___ Provided data

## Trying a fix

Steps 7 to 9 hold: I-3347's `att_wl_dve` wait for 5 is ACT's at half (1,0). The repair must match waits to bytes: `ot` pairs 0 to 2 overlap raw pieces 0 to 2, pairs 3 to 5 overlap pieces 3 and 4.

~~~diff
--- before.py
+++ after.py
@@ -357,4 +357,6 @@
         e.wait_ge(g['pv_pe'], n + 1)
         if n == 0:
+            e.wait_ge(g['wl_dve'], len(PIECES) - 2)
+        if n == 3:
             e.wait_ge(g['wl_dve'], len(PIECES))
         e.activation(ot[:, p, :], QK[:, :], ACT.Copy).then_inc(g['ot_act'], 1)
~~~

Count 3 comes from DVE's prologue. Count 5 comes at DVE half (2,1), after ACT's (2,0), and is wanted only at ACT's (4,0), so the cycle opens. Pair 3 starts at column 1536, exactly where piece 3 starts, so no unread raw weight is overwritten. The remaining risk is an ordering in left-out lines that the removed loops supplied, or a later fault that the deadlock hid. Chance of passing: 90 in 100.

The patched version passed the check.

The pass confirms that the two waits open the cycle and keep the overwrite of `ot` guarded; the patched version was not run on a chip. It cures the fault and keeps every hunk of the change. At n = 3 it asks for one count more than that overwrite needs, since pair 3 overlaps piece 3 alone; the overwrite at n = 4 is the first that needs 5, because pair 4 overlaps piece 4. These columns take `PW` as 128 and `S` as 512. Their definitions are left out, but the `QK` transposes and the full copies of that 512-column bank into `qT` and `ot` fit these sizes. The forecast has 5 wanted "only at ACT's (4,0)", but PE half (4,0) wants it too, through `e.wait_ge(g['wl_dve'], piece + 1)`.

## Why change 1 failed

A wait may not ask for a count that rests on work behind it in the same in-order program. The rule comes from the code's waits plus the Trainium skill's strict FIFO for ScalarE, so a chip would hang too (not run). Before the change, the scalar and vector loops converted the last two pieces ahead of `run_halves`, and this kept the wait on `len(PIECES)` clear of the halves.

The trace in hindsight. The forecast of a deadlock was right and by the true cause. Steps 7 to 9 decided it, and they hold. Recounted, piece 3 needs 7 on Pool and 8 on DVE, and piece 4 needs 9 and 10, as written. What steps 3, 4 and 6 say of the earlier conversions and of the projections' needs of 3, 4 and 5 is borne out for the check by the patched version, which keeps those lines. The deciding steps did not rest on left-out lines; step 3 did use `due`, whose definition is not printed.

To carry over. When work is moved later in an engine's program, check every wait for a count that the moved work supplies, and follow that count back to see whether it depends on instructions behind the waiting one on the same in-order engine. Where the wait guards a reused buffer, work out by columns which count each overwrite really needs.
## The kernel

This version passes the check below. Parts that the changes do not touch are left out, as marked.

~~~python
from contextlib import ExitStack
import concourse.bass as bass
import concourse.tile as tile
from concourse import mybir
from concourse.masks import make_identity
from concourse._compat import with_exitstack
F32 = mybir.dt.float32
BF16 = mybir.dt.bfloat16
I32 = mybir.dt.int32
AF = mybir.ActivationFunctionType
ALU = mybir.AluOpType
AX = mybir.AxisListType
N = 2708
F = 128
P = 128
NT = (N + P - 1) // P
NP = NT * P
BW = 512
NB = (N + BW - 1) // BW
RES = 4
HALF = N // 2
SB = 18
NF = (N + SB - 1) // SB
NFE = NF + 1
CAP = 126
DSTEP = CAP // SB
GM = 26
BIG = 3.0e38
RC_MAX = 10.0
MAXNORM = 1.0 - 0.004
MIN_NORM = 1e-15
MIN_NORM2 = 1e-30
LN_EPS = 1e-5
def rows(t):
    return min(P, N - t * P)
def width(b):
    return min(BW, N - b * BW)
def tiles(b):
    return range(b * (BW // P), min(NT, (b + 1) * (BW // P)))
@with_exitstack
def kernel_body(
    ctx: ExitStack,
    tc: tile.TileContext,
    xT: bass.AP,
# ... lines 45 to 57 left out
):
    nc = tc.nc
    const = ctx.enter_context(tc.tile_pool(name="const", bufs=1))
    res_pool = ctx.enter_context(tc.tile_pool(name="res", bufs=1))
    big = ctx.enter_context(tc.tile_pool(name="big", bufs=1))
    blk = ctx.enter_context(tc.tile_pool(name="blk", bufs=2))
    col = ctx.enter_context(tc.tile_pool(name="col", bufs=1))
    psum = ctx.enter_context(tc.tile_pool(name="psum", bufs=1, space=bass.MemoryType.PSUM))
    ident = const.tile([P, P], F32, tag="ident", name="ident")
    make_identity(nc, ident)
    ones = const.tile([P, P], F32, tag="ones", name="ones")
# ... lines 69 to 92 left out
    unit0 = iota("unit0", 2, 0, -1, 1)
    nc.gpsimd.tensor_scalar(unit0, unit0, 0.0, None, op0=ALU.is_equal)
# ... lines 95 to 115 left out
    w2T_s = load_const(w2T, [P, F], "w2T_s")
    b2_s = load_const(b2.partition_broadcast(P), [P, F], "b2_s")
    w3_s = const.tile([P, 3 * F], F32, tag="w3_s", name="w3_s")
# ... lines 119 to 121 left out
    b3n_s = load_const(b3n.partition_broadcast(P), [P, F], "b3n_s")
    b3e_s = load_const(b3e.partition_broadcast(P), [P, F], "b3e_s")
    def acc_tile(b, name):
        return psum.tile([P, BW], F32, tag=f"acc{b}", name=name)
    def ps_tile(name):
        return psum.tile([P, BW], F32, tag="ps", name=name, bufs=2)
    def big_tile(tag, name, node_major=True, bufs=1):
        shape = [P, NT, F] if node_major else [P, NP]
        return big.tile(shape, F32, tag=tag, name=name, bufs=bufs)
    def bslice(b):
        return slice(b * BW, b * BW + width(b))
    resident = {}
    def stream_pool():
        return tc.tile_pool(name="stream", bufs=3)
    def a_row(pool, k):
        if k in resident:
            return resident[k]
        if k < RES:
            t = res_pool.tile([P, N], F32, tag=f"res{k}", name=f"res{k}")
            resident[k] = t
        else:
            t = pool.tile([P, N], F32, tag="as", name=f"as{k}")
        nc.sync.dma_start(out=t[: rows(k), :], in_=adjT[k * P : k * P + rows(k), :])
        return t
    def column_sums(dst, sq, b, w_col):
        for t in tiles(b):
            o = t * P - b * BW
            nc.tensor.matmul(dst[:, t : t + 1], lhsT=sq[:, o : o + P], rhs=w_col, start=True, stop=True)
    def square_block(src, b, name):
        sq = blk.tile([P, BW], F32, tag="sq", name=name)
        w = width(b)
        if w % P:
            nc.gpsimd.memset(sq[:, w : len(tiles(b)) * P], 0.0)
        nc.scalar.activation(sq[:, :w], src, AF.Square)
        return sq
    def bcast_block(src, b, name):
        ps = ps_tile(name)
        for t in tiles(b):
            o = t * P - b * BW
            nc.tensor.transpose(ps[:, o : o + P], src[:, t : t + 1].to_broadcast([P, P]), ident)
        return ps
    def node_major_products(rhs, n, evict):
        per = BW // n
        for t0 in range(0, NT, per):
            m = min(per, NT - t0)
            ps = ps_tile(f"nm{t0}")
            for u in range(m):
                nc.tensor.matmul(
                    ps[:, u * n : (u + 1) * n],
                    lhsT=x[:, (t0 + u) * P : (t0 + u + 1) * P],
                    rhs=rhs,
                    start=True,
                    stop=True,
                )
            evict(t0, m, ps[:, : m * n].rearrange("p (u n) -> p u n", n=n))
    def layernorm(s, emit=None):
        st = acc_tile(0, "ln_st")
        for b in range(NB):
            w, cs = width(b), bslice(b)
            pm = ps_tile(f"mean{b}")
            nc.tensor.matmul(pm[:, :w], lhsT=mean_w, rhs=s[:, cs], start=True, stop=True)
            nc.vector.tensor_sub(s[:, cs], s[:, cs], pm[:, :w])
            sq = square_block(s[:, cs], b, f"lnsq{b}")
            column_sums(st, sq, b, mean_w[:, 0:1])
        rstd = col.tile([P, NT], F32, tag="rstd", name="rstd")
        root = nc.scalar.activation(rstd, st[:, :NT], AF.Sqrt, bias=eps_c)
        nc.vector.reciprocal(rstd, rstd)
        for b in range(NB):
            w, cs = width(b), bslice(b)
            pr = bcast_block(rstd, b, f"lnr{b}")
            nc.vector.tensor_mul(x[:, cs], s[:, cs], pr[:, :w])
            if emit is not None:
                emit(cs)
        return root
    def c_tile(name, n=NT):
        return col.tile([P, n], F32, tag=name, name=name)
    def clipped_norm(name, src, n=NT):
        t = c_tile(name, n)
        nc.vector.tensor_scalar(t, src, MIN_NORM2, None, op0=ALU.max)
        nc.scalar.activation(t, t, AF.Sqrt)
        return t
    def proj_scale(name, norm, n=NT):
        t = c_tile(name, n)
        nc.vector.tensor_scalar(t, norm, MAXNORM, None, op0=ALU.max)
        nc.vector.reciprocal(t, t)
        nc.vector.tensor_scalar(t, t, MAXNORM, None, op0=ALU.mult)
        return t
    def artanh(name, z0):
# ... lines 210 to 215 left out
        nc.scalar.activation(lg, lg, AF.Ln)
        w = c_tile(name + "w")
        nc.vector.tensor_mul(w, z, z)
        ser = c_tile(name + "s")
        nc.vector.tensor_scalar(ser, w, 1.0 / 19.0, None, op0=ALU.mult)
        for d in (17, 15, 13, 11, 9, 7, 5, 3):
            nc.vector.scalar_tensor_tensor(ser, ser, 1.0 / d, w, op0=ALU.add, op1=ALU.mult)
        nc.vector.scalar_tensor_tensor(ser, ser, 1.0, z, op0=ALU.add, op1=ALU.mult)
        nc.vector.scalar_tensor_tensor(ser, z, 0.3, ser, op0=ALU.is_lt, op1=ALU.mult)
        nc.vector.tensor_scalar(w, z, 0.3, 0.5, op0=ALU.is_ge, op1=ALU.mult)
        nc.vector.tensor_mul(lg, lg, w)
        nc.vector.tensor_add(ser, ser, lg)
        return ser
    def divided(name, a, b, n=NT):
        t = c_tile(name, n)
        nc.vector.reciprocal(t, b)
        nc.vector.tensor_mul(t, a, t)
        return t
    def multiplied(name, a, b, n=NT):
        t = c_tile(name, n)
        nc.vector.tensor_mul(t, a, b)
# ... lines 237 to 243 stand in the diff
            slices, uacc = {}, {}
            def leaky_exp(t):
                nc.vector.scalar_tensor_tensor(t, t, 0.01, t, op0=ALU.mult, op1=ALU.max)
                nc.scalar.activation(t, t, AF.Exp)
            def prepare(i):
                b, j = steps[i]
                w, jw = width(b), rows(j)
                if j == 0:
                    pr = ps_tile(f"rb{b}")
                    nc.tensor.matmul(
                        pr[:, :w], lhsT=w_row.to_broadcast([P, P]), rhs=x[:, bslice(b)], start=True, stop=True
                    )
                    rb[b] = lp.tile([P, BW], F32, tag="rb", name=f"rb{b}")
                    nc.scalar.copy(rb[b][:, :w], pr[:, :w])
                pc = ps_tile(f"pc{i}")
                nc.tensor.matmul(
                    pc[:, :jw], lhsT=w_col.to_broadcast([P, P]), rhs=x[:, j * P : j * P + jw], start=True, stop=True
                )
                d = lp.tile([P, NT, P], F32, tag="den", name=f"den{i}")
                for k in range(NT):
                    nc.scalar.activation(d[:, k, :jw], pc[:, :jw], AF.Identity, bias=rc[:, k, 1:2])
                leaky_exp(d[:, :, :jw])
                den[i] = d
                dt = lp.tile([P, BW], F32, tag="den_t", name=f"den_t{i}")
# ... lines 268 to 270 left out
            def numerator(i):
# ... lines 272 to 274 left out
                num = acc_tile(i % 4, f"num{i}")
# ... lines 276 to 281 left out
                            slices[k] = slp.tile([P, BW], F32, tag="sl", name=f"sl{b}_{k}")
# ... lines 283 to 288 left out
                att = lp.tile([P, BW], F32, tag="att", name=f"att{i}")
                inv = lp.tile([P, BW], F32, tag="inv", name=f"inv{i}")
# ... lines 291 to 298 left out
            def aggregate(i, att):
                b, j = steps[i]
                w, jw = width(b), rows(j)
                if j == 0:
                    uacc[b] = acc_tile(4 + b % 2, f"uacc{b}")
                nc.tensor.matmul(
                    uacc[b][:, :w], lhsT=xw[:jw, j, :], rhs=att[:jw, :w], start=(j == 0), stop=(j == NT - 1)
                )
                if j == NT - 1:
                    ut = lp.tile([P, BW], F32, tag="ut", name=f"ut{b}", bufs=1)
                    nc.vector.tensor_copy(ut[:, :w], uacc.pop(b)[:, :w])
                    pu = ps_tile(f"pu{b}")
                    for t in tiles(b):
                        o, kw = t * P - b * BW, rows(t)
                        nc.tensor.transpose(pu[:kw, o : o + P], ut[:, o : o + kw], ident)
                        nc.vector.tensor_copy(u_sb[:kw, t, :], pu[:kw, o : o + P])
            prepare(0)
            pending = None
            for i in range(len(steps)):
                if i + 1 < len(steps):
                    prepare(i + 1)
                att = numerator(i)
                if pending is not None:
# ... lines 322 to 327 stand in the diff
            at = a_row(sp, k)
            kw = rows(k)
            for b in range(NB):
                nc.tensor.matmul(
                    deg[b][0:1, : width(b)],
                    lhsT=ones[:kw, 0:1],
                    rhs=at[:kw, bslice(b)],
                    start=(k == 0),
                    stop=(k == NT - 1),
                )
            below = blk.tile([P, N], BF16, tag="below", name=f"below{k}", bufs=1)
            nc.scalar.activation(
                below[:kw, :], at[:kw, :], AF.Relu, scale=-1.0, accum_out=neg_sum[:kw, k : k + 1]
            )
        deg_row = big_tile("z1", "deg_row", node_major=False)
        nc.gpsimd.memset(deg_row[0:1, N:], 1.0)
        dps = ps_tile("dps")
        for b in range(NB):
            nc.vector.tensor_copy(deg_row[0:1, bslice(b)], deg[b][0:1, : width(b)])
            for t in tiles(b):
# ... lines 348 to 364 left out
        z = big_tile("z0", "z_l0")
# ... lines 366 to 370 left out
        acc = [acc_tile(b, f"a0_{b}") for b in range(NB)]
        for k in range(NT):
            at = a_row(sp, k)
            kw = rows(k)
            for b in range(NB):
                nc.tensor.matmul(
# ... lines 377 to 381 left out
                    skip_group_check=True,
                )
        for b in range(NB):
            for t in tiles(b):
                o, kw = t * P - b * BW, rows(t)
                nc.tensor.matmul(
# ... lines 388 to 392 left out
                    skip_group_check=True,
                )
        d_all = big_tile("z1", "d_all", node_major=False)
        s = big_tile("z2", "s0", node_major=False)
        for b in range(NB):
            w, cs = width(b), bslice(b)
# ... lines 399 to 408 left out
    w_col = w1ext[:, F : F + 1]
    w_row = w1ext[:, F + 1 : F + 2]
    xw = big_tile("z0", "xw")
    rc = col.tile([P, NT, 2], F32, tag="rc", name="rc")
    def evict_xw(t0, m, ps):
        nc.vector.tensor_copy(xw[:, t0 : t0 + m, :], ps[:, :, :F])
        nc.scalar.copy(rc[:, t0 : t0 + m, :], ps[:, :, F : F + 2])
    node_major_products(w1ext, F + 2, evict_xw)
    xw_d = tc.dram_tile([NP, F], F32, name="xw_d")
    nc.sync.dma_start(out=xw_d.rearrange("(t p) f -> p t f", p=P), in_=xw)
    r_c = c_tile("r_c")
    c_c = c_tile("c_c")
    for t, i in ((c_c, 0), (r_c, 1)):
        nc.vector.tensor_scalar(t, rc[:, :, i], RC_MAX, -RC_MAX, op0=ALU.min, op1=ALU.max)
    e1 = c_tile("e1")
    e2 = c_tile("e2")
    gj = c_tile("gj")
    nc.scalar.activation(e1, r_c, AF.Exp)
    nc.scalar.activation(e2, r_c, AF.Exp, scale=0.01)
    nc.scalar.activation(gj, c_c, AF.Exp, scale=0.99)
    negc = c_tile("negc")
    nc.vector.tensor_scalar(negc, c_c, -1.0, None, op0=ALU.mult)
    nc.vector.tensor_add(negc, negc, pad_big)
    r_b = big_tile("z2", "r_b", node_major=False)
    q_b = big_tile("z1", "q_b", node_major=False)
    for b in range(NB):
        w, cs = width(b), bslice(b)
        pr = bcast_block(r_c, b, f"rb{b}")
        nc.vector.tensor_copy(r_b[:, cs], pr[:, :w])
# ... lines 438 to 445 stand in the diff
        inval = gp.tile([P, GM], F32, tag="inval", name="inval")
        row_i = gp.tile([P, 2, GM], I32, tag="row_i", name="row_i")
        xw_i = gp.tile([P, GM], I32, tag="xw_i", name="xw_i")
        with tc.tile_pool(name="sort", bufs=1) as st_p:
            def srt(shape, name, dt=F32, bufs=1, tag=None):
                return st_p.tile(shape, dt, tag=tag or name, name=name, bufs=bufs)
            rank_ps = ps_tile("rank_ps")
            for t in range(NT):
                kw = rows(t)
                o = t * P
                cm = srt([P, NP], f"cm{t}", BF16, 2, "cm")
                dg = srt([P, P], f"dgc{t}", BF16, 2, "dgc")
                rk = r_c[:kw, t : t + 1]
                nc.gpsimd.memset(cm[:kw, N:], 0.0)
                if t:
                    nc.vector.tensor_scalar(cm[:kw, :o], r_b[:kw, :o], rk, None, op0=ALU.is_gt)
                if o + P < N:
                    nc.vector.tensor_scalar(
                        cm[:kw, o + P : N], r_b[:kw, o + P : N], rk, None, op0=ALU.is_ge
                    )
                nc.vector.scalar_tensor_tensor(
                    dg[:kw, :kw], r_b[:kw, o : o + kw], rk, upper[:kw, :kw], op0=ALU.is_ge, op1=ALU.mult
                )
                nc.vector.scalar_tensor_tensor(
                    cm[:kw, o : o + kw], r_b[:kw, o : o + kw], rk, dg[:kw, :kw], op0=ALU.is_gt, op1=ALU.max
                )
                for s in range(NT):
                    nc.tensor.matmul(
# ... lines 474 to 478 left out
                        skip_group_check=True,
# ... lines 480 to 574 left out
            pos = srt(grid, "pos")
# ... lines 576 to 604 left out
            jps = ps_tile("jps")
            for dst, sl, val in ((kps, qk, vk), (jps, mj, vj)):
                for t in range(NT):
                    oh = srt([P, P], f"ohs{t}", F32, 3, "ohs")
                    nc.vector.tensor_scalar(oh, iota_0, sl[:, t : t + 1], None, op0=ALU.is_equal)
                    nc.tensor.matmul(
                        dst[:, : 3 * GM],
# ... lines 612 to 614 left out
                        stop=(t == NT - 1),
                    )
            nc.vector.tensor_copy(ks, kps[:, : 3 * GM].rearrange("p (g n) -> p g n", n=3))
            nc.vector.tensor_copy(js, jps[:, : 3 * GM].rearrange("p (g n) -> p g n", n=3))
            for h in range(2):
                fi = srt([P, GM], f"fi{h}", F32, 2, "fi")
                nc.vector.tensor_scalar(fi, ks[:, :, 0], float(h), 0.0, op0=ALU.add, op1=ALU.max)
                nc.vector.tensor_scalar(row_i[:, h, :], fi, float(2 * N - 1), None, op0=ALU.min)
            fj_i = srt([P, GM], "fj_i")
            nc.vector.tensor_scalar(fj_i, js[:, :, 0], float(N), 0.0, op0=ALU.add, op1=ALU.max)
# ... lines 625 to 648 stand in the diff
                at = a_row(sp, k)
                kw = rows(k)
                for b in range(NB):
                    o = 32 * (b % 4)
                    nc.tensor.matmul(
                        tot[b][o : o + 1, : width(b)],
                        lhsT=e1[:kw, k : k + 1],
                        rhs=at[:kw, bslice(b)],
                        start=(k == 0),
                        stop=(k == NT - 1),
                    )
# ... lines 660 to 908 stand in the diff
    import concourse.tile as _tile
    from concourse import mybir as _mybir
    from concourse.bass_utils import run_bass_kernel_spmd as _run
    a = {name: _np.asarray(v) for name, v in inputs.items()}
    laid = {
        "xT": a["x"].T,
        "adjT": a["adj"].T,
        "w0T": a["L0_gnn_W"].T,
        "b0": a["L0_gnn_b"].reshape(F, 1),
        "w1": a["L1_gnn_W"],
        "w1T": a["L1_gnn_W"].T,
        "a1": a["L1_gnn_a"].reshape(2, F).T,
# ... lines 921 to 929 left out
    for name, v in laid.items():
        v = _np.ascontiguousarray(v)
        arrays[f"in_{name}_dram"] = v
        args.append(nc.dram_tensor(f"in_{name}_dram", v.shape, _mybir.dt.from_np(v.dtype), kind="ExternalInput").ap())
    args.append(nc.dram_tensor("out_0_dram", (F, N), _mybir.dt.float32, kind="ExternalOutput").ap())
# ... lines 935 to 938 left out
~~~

______

Search the records above for the string "memset". Report each line that has it.

Answer section –
            nc.gpsimd.memset(sq[:, w : len(tiles(b)) * P], 0.0)
        nc.gpsimd.memset(deg_row[0:1, N:], 1.0)
                nc.gpsimd.memset(cm[:kw, N:], 0.0)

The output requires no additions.